As a workaround, you could add your own extension methods for this:
public static class JsonExtensions
{
public static IEnumerable<JToken> CaseSelectPropertyValues(this JToken token, string name)
{
var obj = token as JObject;
if (obj == null)
yield break;
foreach (var property in obj.Properties())
{
if (name == null)
yield return property.Value;
else if (string.Equals(property.Name, name, StringComparison.OrdinalIgnoreCase))

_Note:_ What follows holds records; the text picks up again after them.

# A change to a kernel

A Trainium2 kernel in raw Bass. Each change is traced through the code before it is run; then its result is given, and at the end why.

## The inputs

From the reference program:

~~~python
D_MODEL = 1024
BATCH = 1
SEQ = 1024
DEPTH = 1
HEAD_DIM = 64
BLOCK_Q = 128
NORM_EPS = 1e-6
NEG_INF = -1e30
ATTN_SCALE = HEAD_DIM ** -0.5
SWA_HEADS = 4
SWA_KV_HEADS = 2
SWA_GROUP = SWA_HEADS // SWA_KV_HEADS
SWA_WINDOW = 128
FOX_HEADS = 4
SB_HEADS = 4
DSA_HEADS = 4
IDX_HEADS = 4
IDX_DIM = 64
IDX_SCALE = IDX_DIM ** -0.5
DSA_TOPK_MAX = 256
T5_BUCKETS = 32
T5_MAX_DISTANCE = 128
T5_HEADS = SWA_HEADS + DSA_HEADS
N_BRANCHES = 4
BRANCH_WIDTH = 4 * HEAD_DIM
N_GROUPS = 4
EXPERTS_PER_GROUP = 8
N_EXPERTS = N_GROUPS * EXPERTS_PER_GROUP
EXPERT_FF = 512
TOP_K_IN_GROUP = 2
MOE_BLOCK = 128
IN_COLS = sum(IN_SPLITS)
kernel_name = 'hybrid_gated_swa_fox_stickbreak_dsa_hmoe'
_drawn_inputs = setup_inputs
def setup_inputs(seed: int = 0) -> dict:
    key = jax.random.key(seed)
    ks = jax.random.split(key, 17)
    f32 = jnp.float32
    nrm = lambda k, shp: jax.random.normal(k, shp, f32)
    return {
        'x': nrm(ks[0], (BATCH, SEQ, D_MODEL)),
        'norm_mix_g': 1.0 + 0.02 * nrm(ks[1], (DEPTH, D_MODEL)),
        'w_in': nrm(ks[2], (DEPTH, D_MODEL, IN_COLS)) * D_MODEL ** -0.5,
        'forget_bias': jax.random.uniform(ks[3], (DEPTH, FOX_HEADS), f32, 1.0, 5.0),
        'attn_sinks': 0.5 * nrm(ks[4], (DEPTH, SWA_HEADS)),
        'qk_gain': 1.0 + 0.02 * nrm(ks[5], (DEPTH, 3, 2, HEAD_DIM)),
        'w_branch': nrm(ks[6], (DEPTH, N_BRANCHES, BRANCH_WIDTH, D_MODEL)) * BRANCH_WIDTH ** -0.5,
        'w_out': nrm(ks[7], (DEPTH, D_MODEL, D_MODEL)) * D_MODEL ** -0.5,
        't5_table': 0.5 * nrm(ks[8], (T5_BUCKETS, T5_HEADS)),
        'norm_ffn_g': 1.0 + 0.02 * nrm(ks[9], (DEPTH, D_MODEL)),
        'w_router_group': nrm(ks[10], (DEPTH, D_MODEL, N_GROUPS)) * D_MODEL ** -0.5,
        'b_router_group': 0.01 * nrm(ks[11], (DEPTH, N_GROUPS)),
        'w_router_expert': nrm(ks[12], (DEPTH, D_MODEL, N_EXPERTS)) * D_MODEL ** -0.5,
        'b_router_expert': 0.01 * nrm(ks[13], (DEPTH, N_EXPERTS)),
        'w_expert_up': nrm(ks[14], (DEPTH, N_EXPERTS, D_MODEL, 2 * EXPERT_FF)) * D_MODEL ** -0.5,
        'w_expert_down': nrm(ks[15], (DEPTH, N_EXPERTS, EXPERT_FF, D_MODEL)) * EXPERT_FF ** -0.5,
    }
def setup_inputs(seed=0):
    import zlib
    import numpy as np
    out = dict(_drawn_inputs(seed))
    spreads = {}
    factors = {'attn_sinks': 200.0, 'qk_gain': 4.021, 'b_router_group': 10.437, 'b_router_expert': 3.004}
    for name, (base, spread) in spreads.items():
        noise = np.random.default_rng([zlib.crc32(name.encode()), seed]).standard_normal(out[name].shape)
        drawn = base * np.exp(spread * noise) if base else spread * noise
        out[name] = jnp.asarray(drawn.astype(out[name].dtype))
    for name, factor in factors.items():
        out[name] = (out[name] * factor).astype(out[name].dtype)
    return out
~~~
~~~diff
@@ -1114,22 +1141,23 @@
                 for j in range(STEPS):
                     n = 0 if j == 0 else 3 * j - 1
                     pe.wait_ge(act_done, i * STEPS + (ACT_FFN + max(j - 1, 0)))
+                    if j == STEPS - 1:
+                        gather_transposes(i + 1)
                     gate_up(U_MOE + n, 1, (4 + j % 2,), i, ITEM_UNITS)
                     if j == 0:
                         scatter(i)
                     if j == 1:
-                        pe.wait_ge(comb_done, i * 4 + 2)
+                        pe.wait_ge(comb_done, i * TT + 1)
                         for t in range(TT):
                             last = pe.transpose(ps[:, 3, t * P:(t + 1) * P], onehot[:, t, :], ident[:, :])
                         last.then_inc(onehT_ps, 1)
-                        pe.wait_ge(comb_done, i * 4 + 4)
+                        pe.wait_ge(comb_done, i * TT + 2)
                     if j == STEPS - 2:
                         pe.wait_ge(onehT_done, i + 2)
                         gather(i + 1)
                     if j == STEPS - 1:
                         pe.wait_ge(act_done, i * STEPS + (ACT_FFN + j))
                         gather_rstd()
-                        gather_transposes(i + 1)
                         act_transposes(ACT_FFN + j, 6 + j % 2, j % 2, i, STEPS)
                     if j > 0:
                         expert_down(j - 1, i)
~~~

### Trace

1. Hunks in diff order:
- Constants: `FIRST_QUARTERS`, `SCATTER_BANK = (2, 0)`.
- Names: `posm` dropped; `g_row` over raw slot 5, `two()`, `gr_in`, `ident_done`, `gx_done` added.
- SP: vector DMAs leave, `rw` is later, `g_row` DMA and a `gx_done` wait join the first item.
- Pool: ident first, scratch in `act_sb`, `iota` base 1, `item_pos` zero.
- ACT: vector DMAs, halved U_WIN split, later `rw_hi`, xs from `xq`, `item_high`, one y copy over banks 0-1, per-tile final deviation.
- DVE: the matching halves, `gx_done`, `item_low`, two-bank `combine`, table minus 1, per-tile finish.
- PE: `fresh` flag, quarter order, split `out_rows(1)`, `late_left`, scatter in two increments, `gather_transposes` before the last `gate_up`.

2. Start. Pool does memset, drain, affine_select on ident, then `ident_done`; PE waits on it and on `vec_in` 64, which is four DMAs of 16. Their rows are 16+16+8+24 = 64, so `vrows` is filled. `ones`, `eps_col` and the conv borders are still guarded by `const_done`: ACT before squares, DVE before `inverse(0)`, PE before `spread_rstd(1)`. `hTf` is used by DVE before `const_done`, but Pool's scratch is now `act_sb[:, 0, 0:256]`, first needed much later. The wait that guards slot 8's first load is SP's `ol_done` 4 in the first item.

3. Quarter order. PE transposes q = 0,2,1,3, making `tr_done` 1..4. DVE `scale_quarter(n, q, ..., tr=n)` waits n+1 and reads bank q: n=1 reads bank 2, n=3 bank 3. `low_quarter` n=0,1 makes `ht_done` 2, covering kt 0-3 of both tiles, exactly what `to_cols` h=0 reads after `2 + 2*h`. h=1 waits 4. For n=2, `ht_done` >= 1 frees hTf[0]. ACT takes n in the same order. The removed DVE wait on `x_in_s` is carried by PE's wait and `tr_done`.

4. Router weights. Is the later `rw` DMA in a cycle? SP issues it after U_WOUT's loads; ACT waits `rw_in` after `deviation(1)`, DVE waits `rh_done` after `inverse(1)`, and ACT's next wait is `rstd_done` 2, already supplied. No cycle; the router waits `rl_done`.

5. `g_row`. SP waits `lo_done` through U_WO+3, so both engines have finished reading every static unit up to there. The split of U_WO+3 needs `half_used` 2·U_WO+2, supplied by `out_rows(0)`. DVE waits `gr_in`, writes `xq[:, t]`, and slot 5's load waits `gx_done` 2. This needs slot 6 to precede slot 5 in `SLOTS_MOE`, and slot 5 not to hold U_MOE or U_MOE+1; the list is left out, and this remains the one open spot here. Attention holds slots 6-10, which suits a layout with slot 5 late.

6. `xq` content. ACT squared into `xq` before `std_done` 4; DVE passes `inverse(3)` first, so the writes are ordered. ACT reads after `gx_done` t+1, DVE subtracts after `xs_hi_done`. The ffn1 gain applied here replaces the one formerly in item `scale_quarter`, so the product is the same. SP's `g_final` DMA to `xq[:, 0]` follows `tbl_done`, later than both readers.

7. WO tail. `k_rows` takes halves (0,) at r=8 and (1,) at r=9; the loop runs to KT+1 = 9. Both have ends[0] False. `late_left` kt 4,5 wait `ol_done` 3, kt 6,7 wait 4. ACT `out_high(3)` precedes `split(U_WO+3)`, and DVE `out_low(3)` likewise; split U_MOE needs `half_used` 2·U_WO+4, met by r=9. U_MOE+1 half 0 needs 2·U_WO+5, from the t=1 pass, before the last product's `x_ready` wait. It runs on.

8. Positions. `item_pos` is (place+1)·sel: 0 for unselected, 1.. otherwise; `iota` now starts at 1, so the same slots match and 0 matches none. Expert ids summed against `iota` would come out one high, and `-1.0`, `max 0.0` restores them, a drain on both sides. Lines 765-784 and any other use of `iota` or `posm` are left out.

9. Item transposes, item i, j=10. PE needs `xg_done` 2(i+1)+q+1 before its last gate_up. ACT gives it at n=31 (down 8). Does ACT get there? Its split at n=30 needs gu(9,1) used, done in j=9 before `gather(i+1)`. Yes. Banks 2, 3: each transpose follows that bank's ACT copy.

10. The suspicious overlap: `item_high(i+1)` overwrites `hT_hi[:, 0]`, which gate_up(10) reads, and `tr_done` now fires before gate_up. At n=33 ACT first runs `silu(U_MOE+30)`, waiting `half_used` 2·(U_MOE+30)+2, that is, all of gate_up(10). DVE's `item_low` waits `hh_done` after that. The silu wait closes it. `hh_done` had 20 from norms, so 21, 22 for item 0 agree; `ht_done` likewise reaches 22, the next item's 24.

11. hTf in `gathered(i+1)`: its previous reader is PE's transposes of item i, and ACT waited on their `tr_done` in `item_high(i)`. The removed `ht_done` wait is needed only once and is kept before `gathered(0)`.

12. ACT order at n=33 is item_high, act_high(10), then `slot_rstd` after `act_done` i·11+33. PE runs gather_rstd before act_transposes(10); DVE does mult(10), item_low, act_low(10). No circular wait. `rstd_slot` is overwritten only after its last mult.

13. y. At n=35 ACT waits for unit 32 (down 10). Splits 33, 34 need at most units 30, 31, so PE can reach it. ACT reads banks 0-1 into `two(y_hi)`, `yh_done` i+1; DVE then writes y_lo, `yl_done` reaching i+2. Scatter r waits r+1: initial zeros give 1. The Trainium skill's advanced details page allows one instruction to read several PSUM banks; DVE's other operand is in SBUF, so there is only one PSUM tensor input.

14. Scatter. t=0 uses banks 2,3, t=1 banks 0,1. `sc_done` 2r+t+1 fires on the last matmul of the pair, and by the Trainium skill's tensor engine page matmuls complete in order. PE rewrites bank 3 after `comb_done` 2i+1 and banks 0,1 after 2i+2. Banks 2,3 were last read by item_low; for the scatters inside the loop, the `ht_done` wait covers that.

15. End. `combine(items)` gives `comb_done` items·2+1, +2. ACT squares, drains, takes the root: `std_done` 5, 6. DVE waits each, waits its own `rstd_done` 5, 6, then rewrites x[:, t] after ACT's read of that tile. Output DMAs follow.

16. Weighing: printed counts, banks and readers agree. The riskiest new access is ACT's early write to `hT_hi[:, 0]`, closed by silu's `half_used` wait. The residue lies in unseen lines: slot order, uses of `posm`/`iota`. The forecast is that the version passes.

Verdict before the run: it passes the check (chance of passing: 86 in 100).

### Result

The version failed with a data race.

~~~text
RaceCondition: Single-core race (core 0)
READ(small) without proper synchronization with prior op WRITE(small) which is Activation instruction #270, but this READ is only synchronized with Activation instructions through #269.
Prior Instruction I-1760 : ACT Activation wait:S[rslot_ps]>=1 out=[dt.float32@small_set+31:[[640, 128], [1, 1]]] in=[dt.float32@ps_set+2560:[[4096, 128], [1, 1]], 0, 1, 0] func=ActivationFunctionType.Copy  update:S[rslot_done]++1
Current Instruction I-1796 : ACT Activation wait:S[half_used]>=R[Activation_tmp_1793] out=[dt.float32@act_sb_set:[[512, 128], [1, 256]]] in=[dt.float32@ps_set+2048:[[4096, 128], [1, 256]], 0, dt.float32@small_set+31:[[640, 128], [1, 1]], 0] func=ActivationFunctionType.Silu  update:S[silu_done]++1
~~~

yield return property.Value;
}
}
public static IEnumerable<JToken> CaseSelectPropertyValues(this IEnumerable<JToken> tokens, string name)
{
if (tokens == null)
throw new ArgumentNullException();
return tokens.SelectMany(t => t.CaseSelectPropertyValues(name));
}
}
And then chain them together with standard SelectTokens
calls, for instance:
var root = new { Array = new object[] { new { maxAppVersion = "1" }, new { MaxAppVersion = "2" } } };
var json = JToken.FromObject(root);
var tokens = json.SelectTokens("Array[*]").CaseSelectPropertyValues("maxappversion").ToList();
if (tokens.Count != 2)
throw new InvalidOperationException(); // No exception thrown
(Relatedly, see the Json.NET issue Provide a way to do case-sensitive property deserialization which requests a case-sensitive contract resolver for consistency with the case-sensitivity of LINQ-to-JSON.)